I needed authentication in place because Google’s Firestore serverless NoSQL database requires that access rules be locked down after an initial free-form trial period. If I want to push ahead and work with data, I need to be able to authenticate a user. Firebase, the overarching platform of which Firestore is a part, handles that very well for people like me who would rather jump through a burning plate-glass window covered in spiders than roll another authentication system.

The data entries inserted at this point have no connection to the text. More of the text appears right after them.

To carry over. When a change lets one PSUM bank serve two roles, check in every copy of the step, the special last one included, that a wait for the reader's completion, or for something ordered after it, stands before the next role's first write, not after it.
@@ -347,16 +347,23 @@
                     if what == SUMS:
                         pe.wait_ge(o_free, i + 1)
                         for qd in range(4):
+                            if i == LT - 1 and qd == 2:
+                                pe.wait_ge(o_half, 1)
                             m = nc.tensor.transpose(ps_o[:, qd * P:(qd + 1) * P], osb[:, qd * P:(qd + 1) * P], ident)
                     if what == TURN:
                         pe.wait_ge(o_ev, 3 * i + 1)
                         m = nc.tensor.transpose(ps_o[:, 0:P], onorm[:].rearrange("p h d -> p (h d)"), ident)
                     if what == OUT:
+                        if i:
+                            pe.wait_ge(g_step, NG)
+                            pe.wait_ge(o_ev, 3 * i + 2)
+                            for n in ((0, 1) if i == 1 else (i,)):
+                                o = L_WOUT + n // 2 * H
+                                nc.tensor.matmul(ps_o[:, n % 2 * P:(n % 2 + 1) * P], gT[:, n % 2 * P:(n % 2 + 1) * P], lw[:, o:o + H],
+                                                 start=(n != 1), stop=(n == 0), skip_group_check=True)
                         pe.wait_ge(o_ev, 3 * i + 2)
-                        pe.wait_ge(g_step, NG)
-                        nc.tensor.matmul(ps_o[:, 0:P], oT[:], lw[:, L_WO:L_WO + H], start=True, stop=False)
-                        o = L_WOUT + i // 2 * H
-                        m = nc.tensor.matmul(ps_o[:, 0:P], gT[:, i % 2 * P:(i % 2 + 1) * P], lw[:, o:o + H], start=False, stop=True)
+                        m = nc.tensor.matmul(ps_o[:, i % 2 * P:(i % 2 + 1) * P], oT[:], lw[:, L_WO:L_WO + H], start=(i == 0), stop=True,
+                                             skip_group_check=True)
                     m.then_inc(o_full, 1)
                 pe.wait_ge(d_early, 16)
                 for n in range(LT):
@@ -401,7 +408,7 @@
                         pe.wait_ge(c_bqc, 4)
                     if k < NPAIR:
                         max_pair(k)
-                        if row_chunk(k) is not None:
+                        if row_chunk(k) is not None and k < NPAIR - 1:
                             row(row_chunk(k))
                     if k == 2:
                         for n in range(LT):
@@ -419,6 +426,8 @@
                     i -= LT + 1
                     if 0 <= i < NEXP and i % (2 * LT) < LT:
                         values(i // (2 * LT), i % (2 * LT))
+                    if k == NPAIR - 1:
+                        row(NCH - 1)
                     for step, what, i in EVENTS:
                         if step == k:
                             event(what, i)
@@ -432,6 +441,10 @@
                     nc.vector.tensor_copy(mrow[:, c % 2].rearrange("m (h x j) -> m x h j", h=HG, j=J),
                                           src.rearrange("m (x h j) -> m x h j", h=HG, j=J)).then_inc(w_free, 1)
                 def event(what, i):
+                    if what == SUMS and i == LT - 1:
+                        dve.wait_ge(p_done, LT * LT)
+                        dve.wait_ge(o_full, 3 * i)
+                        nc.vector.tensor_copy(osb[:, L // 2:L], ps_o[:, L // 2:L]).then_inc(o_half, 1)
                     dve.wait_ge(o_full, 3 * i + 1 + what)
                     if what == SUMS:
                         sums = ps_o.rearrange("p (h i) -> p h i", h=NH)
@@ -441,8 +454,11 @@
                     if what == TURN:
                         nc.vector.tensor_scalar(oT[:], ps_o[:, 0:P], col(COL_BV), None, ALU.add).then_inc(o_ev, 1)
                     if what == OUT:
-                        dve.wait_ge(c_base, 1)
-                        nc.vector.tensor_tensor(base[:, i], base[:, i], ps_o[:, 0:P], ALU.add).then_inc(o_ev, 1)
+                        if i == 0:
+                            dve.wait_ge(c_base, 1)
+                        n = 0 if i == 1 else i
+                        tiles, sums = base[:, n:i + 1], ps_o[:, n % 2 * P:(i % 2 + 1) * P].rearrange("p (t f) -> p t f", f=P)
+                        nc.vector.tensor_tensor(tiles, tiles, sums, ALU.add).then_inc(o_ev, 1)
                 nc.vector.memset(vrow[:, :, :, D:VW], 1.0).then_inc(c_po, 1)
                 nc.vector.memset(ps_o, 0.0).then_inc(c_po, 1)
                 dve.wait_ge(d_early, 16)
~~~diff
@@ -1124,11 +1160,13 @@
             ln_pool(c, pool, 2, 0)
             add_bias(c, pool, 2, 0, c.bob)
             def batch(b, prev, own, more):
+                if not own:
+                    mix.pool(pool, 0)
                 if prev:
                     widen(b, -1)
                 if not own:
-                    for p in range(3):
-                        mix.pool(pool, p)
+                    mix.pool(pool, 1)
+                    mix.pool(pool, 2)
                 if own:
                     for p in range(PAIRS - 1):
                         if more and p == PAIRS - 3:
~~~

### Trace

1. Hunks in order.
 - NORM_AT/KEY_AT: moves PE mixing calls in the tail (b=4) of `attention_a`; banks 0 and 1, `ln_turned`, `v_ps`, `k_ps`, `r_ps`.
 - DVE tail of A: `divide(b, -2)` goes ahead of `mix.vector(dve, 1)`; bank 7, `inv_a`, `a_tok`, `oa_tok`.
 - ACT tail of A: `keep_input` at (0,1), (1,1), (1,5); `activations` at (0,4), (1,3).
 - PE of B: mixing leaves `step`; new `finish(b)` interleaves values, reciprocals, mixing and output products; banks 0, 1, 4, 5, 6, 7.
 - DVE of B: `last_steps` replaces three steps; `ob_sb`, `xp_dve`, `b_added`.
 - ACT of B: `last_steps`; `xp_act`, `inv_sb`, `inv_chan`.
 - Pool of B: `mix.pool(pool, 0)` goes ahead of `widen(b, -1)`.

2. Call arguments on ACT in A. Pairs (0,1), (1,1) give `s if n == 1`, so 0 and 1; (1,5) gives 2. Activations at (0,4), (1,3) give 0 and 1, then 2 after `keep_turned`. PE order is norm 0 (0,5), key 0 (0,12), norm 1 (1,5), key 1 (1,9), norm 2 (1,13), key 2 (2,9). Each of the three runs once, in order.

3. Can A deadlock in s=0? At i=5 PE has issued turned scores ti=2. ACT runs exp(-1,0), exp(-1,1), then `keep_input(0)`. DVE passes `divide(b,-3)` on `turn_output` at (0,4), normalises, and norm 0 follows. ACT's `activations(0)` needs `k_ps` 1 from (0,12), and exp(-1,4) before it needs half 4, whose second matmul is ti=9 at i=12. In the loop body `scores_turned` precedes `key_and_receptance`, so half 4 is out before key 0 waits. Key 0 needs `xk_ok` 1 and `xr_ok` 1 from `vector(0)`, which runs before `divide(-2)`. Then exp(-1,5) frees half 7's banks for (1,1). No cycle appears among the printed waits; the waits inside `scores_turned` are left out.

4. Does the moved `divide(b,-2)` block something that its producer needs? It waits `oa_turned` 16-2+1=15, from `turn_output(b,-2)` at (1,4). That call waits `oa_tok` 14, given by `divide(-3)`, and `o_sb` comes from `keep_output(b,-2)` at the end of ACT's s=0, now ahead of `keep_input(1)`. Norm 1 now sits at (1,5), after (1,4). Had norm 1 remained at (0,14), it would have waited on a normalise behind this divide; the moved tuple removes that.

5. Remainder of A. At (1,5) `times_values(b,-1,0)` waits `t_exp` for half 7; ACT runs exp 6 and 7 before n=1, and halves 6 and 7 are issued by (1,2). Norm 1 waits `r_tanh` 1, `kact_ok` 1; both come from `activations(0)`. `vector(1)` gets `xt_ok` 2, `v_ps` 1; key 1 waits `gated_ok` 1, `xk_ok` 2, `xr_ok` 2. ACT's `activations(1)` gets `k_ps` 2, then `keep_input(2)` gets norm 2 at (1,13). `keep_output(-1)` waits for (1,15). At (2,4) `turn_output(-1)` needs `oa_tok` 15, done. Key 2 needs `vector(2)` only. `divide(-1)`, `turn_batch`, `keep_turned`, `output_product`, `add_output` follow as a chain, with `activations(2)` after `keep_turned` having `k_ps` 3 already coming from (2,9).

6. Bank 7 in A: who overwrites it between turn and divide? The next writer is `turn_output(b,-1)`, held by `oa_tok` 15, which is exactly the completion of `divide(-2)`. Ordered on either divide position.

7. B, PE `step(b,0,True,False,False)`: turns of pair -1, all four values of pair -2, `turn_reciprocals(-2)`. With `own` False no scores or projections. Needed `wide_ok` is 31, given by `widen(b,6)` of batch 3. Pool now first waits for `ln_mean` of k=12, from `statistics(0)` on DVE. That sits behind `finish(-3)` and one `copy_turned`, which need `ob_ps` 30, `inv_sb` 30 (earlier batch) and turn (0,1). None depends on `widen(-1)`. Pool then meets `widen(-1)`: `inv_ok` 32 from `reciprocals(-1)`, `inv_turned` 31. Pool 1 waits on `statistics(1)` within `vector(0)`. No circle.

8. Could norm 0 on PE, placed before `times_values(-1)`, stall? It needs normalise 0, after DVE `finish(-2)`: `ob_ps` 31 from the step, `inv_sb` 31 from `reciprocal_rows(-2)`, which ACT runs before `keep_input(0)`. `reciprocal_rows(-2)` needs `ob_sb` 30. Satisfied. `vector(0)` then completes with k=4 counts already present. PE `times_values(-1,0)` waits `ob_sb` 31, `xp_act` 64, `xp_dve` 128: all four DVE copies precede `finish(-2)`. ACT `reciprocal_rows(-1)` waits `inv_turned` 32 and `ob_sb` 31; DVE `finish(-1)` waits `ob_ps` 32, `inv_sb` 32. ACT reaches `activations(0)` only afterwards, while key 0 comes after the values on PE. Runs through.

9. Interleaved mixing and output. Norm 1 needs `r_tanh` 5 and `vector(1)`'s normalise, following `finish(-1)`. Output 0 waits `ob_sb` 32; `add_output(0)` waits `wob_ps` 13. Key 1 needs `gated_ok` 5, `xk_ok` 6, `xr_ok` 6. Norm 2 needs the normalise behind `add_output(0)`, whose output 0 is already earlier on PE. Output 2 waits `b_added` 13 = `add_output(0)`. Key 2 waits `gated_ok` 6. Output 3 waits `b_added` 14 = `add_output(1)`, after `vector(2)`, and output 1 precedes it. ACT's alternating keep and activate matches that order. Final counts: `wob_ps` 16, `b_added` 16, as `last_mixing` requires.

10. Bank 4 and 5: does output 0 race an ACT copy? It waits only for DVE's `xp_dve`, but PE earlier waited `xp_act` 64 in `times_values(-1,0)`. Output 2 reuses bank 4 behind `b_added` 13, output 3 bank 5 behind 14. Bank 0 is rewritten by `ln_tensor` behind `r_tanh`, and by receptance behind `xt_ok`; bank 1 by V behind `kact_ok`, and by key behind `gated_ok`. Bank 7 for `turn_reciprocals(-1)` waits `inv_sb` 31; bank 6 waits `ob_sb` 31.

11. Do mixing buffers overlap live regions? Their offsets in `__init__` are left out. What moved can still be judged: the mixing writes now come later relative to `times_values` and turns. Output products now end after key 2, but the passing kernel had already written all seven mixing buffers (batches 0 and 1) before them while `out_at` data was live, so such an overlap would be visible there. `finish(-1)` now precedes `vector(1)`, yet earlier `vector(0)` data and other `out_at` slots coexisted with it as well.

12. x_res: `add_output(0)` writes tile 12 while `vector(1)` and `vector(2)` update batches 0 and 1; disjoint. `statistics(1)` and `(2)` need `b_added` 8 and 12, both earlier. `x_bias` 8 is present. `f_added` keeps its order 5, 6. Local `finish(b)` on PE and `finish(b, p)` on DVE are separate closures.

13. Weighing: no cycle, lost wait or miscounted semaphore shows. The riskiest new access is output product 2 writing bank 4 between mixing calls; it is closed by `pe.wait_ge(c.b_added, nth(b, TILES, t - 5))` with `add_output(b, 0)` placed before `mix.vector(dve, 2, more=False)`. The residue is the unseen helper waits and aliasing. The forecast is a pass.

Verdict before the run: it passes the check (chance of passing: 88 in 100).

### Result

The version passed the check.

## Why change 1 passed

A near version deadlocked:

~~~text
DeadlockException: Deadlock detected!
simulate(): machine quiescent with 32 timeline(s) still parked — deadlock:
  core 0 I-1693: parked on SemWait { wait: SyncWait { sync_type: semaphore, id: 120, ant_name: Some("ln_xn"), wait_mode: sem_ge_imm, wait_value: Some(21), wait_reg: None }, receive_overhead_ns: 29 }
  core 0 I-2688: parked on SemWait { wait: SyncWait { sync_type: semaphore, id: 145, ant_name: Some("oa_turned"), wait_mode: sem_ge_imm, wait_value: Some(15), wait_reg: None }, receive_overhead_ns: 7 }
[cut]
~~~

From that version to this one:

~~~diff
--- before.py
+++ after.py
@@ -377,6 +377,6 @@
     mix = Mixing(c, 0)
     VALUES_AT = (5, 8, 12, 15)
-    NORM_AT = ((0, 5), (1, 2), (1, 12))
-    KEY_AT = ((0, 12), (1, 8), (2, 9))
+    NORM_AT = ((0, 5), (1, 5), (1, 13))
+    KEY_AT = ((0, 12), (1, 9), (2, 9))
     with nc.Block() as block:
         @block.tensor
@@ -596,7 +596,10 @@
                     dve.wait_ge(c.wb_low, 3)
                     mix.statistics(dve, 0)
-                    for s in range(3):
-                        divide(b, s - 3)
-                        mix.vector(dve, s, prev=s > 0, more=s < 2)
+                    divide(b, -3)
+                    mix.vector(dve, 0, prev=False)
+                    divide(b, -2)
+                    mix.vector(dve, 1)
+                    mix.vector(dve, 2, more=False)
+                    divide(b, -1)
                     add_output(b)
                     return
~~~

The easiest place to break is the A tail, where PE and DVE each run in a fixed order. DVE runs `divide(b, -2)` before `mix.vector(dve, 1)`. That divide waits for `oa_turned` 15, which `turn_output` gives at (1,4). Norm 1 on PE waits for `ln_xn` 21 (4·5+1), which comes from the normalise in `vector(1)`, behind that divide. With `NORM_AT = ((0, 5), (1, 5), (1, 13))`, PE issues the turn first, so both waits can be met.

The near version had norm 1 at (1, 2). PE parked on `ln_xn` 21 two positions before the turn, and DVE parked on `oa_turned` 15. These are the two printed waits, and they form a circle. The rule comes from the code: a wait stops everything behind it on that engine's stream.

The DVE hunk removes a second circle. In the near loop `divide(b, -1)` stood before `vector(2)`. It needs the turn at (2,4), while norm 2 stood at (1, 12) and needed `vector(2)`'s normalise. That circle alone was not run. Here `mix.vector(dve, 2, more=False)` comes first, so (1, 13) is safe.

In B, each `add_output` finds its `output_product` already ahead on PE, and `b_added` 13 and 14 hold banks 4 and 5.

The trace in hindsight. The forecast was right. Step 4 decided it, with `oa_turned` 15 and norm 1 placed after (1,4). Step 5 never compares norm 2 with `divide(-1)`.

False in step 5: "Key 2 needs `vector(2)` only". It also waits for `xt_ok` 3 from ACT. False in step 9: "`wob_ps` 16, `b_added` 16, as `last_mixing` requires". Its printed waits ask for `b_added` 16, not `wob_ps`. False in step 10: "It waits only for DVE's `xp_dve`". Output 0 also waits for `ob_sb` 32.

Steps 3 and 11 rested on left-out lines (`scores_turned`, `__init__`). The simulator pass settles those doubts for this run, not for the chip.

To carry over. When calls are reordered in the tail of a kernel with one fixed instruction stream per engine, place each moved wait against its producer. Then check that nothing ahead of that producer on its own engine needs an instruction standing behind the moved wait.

With authentication in place I realized that I’d need a structure representing a character which would hold information needed to start the game proper. The character holds information on where the player was last time she was in the game, how much money she has, and what kind of ship and cargo she’s purchased. I could fake it during the initial build phase, but as I’d need to get characters into the project at some point, why not start there and get the scaffolding up and running?

An lo! A Foul Flowchart Appeared!

I apologize for this

So, here’s how this works so far.

Account Creation and Login

The first step would be to create an account, but I’ve omitted that from the graph because it’s assumed that in order to log in, a user would have to have taken that step.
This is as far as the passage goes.